WORK TO COMPLETE: Start with the first line of the material. Repeat each line exactly through the one that contains "- ScalarE late".
───
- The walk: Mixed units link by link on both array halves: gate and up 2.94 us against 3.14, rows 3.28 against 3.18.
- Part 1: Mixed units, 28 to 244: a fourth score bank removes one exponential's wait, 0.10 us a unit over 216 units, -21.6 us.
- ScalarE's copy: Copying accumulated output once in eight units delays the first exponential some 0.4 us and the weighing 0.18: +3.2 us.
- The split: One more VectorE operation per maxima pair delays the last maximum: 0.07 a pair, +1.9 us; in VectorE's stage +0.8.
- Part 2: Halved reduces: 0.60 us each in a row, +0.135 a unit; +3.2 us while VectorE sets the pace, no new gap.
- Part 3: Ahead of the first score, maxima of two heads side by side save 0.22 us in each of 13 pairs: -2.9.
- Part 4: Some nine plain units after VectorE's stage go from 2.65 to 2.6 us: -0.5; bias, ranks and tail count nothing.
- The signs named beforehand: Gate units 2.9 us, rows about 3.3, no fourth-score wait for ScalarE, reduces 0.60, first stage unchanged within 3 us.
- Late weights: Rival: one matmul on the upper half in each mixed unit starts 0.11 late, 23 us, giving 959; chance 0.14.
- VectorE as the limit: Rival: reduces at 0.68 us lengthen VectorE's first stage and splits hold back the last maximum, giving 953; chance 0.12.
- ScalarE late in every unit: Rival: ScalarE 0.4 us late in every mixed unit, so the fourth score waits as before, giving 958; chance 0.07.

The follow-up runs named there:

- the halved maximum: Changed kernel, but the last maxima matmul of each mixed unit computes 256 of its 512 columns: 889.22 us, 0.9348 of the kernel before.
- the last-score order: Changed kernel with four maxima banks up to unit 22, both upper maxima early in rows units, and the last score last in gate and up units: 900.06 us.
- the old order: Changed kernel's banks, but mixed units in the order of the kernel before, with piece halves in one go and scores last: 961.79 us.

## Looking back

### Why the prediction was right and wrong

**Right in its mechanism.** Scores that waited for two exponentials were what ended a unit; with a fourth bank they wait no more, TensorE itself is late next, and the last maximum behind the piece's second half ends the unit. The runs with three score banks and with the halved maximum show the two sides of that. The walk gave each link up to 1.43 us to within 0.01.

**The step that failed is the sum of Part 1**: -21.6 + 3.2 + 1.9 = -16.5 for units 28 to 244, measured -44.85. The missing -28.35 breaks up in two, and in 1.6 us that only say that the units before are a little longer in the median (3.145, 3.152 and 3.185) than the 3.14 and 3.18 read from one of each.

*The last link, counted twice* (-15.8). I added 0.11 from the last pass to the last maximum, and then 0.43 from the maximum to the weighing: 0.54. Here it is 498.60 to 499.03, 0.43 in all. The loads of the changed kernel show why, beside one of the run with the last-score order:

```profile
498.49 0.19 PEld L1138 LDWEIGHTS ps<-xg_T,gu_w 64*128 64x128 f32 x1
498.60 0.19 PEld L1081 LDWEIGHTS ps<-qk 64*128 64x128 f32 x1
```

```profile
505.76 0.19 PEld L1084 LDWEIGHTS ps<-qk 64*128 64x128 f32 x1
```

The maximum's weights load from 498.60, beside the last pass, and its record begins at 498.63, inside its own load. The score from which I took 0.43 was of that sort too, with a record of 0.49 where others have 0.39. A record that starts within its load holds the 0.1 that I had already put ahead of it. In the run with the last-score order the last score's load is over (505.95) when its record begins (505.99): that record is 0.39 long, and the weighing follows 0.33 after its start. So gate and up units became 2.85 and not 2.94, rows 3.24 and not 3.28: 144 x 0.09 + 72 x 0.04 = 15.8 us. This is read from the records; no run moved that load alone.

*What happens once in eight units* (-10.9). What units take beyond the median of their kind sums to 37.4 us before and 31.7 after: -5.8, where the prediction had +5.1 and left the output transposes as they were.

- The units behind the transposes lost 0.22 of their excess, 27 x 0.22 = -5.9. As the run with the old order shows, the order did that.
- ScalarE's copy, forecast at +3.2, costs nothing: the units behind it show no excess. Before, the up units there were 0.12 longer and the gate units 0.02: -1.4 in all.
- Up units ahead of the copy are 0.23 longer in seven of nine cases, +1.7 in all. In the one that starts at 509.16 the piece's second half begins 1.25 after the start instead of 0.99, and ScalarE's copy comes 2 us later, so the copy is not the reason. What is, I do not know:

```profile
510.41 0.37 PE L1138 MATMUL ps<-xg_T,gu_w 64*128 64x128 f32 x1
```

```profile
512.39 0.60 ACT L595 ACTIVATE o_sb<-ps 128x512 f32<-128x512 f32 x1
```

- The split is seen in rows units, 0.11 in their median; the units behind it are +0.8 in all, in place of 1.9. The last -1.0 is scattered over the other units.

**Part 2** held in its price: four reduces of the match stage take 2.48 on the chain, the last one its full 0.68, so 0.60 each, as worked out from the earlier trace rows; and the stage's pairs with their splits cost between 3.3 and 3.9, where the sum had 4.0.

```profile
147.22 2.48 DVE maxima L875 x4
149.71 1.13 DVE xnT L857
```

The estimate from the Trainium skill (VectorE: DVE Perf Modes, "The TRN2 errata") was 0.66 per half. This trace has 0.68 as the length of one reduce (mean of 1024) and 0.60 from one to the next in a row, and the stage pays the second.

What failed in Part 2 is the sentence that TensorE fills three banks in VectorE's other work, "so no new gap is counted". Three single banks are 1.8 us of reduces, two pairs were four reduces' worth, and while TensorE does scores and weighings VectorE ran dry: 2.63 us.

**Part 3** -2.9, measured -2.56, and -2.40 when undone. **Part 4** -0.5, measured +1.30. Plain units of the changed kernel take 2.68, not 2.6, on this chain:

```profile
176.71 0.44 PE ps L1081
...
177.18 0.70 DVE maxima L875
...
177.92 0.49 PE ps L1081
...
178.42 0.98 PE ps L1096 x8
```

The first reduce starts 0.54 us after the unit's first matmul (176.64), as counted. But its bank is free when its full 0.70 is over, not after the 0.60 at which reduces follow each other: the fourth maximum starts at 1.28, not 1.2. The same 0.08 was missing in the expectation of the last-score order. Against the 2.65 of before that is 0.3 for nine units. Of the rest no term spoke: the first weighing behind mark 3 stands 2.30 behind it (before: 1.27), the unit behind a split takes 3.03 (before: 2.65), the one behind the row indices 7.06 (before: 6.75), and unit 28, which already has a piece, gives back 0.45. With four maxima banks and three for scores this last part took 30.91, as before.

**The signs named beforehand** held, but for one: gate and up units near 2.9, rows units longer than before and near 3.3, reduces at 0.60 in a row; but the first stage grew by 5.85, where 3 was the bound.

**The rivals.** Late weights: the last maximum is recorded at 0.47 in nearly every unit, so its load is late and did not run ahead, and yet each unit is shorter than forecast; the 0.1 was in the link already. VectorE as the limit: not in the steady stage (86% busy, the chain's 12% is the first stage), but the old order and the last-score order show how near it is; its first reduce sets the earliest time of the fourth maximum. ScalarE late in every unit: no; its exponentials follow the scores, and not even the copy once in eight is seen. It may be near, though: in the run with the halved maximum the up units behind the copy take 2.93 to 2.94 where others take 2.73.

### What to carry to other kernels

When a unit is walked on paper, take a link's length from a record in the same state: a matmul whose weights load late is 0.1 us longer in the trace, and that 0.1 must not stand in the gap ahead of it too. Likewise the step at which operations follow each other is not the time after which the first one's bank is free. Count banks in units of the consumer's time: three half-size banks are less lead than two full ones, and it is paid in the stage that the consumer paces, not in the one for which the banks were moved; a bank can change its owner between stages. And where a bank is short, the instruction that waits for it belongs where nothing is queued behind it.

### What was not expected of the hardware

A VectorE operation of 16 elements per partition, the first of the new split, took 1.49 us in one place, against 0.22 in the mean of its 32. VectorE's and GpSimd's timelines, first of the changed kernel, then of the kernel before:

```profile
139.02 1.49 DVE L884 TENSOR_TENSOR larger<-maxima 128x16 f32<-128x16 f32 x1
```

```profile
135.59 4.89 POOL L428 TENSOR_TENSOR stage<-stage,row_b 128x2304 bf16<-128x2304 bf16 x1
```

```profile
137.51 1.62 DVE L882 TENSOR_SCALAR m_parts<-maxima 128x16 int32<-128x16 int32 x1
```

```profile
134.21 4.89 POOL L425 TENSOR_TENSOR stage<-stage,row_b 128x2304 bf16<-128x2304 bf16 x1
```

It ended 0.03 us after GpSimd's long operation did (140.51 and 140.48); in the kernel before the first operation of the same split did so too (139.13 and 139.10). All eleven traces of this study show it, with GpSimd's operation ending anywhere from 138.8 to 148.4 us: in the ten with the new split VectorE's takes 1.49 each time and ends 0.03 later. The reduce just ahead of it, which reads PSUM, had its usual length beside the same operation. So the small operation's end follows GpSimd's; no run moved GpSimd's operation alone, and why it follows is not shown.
───
RESPONSE TO THE EXERCISE:
- The walk: Mixed units link by link on both array halves: gate and up 2.94 us against 3.14, rows 3.28 against 3.18.
- Part 1: Mixed units, 28 to 244: a fourth score bank removes one exponential's wait, 0.10 us a unit over 216 units, -21.6 us.
- ScalarE's copy: Copying accumulated output once in eight units delays the first exponential some 0.4 us and the weighing 0.18: +3.2 us.
- The split: One more VectorE operation per maxima pair delays the last maximum: 0.07 a pair, +1.9 us; in VectorE's stage +0.8.
- Part 2: Halved reduces: 0.60 us each in a row, +0.135 a unit; +3.2 us while VectorE sets the pace, no new gap.
- Part 3: Ahead of the first score, maxima of two heads side by side save 0.22 us in each of 13 pairs: -2.9.
- Part 4: Some nine plain units after VectorE's stage go from 2.65 to 2.6 us: -0.5; bias, ranks and tail count nothing.
- The signs named beforehand: Gate units 2.9 us, rows about 3.3, no fourth-score wait for ScalarE, reduces 0.60, first stage unchanged within 3 us.
- Late weights: Rival: one matmul on the upper half in each mixed unit starts 0.11 late, 23 us, giving 959; chance 0.14.
- VectorE as the limit: Rival: reduces at 0.68 us lengthen VectorE's first stage and splits hold back the last maximum, giving 953; chance 0.12.
- ScalarE late in every unit: Rival: ScalarE 0.4 us late in every mixed unit, so the fourth score waits as before, giving 958; chance 0.07.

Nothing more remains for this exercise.